**Task to complete**
Give again, word for word, every line in the entries below from the line with "line 1822, in build: @block.gpsimd" up to and including the line with "line 792, in", and no other line.

Excerpts from a dataset
# # # # # # #

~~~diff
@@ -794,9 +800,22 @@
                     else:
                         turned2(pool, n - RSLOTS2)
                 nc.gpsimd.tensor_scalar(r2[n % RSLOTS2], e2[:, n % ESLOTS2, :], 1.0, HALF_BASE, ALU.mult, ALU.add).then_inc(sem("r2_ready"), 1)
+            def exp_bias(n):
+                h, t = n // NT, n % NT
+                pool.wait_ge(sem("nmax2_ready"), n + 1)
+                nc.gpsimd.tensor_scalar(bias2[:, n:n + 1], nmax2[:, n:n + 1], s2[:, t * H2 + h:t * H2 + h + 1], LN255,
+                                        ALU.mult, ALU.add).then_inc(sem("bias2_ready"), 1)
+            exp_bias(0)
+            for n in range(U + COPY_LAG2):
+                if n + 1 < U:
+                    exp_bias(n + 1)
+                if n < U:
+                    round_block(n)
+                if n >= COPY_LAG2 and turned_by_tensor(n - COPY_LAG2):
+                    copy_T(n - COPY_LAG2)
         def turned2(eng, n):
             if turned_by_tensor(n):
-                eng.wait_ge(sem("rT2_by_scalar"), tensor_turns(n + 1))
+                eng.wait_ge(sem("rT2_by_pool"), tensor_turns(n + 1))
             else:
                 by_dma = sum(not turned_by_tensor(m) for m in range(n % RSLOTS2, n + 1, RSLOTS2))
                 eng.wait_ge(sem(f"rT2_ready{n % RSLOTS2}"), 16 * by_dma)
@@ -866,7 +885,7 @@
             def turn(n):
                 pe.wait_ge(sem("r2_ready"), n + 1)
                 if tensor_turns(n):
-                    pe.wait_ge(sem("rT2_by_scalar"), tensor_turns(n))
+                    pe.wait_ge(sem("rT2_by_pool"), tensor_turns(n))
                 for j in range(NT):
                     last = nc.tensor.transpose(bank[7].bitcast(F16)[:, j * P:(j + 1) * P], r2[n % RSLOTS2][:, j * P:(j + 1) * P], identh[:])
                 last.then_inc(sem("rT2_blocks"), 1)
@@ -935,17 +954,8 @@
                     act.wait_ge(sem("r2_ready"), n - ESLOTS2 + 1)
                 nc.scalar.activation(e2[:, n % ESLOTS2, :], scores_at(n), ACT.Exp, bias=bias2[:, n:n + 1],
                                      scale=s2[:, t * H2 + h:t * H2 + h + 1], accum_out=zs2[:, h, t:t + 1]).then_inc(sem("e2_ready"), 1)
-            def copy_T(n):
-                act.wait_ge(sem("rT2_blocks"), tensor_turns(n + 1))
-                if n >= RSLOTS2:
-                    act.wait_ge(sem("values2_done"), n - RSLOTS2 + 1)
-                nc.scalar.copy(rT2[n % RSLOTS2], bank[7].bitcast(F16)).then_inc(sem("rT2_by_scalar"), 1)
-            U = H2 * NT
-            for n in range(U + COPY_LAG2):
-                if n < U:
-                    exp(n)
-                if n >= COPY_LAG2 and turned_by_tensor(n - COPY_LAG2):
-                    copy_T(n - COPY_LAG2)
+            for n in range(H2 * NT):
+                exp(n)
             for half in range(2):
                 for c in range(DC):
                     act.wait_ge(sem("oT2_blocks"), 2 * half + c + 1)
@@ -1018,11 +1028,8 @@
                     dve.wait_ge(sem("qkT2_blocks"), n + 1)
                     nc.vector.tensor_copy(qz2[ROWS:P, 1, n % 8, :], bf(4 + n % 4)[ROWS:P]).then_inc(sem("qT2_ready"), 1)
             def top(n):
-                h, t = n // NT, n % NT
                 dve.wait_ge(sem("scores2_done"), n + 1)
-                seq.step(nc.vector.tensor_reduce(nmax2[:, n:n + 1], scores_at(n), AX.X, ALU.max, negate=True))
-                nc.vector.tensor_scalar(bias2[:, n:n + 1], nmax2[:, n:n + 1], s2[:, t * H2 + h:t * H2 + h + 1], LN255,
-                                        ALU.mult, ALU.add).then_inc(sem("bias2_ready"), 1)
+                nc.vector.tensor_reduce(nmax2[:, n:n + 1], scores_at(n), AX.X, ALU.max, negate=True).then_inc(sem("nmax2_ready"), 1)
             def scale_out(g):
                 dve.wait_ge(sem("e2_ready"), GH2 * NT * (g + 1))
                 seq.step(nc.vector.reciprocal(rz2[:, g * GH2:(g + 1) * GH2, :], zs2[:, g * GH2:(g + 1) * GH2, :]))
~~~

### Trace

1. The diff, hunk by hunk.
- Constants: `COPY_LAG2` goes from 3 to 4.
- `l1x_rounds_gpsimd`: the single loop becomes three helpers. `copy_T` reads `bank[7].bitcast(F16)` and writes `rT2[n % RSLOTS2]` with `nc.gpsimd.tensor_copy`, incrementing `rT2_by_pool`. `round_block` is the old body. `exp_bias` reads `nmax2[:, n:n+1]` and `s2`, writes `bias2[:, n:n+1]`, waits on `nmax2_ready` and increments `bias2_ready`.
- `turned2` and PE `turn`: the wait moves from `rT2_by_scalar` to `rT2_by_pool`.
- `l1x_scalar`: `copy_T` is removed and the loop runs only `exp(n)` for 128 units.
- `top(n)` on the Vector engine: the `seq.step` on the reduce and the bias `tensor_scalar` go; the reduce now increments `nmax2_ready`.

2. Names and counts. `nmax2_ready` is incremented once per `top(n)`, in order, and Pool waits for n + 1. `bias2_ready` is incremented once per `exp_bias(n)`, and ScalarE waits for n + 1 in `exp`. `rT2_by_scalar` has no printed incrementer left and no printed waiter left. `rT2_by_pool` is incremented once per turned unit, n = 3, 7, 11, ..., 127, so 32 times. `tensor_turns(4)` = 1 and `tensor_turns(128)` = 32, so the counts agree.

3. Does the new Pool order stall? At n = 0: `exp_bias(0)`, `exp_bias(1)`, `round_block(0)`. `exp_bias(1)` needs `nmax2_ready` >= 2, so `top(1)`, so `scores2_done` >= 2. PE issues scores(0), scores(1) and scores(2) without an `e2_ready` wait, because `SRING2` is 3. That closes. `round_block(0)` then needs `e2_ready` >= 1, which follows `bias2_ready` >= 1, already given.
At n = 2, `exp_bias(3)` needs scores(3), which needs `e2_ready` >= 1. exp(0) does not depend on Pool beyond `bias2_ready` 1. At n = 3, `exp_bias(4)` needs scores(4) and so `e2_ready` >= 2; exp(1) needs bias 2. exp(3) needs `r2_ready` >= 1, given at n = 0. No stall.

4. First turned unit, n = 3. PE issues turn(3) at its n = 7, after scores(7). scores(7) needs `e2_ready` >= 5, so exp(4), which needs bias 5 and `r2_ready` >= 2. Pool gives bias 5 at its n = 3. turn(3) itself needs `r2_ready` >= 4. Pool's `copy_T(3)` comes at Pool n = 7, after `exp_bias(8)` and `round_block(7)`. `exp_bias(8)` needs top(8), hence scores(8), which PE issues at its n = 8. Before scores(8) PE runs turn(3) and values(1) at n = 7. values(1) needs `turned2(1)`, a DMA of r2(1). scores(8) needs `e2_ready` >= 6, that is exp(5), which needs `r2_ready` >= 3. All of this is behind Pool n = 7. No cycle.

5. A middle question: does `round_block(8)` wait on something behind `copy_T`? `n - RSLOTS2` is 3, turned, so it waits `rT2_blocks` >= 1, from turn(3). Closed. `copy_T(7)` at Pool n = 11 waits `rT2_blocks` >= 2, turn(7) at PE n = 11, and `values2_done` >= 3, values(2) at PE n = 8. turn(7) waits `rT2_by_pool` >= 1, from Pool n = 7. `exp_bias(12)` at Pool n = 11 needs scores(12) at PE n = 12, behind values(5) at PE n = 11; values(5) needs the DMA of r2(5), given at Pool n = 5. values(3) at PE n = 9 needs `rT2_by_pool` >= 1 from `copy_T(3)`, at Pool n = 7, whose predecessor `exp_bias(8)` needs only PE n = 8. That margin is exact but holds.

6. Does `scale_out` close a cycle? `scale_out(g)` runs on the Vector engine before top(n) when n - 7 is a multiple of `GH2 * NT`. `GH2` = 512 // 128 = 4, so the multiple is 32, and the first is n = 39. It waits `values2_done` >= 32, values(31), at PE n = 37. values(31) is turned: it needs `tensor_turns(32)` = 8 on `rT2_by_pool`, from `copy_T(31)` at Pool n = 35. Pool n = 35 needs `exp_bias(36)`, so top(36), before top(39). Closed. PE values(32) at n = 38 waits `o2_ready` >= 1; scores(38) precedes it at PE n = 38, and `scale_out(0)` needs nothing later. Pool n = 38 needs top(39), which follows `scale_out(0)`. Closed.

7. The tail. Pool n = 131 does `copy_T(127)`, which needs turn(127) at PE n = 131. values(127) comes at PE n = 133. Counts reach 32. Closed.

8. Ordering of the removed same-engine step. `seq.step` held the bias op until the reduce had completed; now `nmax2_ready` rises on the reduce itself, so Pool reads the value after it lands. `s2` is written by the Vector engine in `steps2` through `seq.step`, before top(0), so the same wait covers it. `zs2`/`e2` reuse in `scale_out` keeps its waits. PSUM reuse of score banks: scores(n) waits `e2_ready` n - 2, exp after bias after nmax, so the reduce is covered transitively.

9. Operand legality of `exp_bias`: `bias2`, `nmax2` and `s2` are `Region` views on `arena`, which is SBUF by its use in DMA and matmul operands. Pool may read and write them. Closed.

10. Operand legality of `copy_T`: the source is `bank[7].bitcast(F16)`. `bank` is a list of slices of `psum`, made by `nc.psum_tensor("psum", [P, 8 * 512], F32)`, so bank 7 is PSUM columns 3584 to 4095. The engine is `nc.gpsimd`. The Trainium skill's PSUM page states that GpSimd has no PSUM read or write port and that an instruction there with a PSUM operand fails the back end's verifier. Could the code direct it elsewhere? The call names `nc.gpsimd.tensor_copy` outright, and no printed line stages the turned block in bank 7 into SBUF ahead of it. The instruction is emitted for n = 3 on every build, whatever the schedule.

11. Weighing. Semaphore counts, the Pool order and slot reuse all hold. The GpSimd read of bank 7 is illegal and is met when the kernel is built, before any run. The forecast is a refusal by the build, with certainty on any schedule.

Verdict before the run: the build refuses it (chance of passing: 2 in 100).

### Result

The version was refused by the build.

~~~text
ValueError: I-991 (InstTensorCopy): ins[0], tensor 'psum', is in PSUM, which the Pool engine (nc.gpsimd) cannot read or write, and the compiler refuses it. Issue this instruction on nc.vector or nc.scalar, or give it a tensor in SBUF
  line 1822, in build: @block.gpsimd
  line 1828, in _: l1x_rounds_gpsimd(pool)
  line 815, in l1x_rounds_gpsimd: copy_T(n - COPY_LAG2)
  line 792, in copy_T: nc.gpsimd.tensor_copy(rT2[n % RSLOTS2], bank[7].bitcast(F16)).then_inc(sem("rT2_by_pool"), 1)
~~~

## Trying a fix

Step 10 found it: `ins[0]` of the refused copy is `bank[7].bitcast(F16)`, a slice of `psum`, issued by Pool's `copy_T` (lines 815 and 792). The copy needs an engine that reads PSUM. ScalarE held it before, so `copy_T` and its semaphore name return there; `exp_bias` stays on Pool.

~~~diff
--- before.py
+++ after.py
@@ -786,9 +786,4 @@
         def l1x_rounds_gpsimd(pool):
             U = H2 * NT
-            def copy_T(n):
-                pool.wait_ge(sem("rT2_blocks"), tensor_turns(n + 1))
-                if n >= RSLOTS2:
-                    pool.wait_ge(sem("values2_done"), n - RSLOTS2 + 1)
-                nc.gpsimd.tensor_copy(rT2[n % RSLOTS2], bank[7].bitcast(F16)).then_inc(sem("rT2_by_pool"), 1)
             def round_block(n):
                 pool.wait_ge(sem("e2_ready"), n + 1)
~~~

# # # # # # #

**Solution for this exercise**
  line 1822, in build: @block.gpsimd
  line 1828, in _: l1x_rounds_gpsimd(pool)
  line 815, in l1x_rounds_gpsimd: copy_T(n - COPY_LAG2)
  line 792, in copy_T: nc.gpsimd.tensor_copy(rT2[n % RSLOTS2], bank[7].bitcast(F16)).then_inc(sem("rT2_by_pool"), 1)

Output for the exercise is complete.